*TASK STATEMENT*. Copy each line of the entries that contains the word "full".

*Stored dataset items*.
BEGIN

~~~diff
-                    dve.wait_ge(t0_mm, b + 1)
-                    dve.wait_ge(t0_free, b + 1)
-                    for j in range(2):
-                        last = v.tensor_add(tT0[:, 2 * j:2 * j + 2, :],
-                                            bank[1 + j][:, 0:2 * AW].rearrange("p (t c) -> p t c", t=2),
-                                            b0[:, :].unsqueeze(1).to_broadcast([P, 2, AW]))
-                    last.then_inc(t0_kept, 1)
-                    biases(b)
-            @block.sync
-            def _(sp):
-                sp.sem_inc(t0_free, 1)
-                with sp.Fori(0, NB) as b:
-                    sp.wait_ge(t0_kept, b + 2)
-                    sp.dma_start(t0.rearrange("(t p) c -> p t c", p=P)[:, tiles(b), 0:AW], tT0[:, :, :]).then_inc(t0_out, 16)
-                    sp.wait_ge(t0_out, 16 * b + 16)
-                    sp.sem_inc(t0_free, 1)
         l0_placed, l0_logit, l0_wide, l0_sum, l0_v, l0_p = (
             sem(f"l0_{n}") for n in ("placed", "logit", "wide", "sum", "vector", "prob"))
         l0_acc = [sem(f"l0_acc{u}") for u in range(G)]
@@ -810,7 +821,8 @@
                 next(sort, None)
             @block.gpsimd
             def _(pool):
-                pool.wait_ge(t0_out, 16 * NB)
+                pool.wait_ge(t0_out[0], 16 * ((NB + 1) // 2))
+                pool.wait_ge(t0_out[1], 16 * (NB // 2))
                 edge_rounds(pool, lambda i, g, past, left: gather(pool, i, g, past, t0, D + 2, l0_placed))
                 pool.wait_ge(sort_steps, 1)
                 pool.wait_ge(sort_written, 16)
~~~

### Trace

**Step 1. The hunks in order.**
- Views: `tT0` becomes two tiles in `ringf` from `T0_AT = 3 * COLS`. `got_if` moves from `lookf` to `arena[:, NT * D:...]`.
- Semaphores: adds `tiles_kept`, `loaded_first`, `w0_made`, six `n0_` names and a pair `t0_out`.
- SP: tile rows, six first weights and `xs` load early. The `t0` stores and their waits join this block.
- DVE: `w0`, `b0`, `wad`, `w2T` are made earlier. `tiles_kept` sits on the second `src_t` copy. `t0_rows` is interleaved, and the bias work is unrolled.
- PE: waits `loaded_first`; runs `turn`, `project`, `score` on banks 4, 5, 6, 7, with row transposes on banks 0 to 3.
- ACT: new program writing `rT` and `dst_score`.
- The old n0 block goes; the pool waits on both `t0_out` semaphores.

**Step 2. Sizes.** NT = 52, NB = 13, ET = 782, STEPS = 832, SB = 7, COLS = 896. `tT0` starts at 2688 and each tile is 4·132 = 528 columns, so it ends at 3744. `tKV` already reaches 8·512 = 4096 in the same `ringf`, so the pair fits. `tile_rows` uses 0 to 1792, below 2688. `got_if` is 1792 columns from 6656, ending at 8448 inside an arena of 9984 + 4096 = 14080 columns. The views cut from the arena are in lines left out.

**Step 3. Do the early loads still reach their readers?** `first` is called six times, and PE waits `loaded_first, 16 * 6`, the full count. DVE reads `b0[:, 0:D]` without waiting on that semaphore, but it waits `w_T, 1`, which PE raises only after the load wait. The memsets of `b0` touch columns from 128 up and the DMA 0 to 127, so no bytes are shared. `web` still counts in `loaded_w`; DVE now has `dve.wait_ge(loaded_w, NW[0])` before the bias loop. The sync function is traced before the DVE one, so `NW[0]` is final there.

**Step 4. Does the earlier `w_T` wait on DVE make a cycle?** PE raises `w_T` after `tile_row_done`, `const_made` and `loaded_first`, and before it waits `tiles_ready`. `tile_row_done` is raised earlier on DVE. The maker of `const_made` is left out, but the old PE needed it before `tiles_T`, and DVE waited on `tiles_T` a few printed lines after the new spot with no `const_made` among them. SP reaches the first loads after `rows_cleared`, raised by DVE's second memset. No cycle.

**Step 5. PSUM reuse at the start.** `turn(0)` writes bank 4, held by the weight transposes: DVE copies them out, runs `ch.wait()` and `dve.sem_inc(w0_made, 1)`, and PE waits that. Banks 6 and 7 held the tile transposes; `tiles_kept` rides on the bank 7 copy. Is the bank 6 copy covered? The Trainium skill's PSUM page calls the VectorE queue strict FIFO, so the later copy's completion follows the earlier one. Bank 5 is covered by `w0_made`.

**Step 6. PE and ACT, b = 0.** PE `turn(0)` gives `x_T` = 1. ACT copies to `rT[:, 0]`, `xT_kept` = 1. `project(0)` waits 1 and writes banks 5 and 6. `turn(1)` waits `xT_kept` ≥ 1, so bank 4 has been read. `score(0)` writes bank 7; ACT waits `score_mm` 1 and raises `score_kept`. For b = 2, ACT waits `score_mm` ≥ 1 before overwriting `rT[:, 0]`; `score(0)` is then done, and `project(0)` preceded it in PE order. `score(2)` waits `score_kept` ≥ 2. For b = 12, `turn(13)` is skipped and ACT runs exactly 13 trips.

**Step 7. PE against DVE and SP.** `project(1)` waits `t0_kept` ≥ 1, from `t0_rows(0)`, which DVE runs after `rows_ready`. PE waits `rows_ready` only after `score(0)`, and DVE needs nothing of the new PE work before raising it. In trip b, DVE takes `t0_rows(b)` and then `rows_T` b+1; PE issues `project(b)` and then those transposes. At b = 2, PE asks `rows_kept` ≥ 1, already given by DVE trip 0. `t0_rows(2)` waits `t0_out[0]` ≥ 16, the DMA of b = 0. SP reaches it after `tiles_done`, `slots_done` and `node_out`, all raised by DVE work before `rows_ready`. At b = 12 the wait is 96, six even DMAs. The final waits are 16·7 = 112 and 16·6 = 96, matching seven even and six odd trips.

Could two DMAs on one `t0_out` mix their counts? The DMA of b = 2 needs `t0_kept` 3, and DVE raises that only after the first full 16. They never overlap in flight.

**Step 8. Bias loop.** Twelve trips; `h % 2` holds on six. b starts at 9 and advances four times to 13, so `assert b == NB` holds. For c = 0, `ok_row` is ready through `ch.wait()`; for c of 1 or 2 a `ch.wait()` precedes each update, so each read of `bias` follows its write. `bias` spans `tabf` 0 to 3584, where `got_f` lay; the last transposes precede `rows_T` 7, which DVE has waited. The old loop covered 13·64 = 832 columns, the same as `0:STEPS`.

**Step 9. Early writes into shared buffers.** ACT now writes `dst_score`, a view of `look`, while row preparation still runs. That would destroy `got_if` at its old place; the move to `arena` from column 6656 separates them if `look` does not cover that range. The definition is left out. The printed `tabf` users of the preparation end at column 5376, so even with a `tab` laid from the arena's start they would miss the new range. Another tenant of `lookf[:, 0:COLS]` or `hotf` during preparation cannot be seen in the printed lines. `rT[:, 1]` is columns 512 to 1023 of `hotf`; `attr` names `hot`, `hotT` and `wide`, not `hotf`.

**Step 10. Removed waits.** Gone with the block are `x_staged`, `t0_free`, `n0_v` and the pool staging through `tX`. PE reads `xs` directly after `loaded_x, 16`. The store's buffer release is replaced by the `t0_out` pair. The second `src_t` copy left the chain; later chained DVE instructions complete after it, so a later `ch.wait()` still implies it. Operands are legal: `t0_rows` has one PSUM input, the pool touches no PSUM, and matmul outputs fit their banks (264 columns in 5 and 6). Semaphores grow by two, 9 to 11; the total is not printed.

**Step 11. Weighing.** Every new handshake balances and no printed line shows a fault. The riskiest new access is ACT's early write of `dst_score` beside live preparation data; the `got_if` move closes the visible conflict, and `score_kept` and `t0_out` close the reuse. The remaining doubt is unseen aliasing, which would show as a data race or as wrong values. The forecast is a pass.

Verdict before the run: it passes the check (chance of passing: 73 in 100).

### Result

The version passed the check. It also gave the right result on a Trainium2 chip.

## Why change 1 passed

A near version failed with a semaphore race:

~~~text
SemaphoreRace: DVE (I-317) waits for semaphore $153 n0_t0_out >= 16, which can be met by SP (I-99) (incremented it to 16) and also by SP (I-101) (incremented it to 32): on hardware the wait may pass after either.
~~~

END

*ANSWER TO THE PROBLEM*.
**Step 3. Do the early loads still reach their readers?** `first` is called six times, and PE waits `loaded_first, 16 * 6`, the full count. DVE reads `b0[:, 0:D]` without waiting on that semaphore, but it waits `w_T, 1`, which PE raises only after the load wait. The memsets of `b0` touch columns from 128 up and the DMA 0 to 127, so no bytes are shared. `web` still counts in `loaded_w`; DVE now has `dve.wait_ge(loaded_w, NW[0])` before the bias loop. The sync function is traced before the DVE one, so `NW[0]` is final there.
Could two DMAs on one `t0_out` mix their counts? The DMA of b = 2 needs `t0_kept` 3, and DVE raises that only after the first full 16. They never overlap in flight.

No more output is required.